Task directions: A single number is required: the count of lines in the following entries that include the word "ScalarE".

(Data entries)

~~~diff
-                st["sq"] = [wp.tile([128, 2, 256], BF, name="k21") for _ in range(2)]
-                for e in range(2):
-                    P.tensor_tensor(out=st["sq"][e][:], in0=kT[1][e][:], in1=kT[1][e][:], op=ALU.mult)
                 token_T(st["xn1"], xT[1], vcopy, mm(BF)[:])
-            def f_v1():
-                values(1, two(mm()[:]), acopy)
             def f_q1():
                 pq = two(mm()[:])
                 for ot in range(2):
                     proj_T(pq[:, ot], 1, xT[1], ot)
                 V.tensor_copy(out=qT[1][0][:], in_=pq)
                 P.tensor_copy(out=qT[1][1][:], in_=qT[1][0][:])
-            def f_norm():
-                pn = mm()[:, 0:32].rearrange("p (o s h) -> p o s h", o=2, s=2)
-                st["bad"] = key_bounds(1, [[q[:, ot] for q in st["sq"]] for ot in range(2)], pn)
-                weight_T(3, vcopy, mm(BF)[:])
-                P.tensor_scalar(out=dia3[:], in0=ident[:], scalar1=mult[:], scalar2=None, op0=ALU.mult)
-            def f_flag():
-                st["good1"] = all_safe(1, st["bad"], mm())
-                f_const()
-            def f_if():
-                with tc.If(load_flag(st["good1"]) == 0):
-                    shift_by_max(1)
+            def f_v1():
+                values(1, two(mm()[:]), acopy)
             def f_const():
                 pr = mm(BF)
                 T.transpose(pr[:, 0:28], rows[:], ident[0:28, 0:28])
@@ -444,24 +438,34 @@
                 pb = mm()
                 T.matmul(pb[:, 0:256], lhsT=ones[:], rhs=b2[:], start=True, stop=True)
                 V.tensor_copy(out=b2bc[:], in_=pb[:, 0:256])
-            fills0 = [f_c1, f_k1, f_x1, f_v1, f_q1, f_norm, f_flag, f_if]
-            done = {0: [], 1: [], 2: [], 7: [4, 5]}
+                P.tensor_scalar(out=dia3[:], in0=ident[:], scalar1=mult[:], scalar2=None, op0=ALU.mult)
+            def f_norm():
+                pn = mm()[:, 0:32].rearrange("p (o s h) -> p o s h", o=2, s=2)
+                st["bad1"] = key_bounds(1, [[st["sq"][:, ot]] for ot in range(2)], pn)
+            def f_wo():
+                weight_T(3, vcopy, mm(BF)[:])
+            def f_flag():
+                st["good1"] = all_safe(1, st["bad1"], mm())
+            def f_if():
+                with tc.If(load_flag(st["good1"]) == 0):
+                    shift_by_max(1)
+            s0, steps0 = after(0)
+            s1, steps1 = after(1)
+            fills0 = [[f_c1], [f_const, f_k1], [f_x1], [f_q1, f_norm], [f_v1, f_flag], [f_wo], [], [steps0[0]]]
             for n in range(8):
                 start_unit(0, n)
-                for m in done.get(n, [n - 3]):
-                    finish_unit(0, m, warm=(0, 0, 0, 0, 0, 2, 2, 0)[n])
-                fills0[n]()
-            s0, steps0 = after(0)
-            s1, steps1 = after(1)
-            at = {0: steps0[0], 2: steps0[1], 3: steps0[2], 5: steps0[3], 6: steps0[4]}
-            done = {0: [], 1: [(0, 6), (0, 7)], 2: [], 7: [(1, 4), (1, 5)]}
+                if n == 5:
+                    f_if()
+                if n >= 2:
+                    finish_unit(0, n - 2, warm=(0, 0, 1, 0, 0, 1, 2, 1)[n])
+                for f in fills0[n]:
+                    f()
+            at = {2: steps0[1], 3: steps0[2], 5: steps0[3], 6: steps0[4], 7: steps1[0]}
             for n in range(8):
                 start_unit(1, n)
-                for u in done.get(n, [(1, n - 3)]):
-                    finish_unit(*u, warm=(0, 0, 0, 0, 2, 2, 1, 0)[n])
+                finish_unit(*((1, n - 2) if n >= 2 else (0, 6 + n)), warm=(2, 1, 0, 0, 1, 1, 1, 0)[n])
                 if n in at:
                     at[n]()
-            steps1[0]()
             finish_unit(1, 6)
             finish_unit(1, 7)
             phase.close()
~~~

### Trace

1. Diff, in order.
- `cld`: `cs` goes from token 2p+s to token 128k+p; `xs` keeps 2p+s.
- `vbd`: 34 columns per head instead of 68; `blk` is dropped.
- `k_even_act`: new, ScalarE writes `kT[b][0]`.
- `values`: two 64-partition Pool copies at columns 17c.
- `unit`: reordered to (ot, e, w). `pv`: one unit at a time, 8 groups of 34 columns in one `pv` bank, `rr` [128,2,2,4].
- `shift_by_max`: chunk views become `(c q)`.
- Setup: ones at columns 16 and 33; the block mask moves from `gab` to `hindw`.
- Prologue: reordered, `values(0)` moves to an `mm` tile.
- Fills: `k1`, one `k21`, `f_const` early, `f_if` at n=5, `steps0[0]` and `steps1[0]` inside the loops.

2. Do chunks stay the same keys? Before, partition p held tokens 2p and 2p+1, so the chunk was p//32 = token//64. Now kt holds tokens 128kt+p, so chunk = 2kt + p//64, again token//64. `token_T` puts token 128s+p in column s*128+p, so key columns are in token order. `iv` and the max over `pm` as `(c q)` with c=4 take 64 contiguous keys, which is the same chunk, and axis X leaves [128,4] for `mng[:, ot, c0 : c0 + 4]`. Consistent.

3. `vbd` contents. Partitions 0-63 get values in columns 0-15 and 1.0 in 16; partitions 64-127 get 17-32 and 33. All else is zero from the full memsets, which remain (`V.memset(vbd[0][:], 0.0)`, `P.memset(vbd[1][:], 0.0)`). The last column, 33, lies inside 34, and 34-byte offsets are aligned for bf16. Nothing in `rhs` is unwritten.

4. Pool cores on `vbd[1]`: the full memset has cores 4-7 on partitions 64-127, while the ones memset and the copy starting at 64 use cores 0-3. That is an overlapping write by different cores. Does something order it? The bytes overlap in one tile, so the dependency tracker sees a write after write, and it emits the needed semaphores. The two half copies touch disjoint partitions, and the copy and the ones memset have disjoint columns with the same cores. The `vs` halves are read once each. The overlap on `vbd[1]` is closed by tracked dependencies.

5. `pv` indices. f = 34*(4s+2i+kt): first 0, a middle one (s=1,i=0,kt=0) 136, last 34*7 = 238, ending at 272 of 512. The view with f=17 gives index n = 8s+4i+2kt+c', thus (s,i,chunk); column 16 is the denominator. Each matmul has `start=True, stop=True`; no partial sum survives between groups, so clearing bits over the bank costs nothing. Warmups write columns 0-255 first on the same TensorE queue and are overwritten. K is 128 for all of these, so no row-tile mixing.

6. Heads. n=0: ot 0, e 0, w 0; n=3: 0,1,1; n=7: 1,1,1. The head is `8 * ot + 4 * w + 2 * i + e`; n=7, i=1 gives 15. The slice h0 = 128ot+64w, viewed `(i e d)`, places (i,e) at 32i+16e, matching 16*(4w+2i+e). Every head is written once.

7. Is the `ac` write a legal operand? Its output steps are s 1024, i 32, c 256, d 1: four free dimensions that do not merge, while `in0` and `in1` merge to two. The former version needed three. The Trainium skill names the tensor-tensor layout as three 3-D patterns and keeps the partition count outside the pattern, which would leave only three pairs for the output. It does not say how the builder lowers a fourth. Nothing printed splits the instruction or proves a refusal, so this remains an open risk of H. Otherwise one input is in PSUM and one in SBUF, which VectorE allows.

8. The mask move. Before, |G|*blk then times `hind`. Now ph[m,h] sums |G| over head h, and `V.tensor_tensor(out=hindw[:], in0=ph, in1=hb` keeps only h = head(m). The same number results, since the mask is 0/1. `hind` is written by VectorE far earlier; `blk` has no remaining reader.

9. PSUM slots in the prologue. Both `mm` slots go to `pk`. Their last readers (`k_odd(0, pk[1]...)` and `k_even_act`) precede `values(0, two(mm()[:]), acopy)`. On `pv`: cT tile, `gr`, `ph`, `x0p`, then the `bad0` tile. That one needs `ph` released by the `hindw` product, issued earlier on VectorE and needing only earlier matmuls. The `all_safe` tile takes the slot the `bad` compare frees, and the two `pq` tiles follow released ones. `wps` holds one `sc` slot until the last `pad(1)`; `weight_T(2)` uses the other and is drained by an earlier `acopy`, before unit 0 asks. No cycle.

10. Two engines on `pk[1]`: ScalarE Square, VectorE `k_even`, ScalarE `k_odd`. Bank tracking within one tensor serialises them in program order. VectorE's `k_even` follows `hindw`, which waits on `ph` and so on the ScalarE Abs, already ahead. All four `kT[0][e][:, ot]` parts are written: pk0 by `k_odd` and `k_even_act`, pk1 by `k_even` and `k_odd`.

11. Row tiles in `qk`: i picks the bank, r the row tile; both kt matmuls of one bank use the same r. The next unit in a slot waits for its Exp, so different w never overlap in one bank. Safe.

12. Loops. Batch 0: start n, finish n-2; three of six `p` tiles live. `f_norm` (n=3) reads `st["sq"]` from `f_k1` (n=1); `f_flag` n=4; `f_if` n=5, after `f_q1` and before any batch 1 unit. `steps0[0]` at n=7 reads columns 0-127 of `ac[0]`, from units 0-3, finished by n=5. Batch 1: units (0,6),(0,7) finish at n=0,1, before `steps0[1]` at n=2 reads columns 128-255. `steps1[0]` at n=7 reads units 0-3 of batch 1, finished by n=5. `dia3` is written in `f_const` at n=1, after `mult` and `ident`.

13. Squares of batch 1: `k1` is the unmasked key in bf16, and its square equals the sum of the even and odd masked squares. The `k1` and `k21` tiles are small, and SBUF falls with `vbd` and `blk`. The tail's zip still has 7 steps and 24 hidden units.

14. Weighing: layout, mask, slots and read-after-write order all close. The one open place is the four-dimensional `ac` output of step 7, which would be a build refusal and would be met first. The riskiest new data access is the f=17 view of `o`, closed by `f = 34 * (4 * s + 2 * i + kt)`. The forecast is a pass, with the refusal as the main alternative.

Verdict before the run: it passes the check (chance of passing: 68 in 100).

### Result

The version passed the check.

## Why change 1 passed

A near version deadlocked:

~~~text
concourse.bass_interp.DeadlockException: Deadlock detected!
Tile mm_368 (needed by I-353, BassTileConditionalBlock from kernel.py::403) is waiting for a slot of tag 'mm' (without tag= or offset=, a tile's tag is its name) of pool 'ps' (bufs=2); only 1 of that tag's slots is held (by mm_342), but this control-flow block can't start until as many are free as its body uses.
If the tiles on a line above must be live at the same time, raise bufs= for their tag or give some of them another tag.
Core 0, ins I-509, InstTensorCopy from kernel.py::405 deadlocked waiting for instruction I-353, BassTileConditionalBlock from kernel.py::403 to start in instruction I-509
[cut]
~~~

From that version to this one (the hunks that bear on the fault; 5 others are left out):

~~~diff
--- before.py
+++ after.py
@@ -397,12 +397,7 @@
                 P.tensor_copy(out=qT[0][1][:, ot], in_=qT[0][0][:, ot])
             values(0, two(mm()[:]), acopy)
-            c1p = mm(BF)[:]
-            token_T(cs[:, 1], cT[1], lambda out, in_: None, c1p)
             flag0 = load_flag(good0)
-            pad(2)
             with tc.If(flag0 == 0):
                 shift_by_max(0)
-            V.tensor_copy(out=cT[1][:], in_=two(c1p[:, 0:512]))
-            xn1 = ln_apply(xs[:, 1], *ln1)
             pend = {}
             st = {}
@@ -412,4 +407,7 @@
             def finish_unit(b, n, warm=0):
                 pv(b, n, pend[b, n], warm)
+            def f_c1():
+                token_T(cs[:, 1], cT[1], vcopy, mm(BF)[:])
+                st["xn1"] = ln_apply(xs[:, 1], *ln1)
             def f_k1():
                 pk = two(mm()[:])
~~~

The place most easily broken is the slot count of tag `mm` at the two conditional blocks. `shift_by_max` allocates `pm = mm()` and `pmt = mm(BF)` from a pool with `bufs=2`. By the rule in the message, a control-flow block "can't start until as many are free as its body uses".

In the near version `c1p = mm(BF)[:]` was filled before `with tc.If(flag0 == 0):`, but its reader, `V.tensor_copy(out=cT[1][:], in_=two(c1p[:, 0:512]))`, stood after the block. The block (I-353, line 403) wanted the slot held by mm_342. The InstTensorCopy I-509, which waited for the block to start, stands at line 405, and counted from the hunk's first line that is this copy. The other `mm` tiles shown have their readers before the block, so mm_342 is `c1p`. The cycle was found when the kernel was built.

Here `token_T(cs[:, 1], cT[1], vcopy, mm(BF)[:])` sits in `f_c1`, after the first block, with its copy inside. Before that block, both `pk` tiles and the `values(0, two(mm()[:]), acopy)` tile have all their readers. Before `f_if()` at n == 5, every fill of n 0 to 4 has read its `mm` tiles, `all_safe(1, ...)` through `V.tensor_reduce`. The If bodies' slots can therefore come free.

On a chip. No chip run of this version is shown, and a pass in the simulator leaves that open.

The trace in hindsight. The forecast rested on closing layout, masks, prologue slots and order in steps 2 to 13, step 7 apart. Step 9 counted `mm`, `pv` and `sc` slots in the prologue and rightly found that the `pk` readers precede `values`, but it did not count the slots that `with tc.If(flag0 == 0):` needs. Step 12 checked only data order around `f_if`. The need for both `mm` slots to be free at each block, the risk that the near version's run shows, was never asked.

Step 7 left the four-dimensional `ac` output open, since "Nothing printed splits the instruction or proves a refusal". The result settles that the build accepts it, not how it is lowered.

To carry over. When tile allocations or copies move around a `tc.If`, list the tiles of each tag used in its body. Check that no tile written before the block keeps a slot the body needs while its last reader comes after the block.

Task response: 2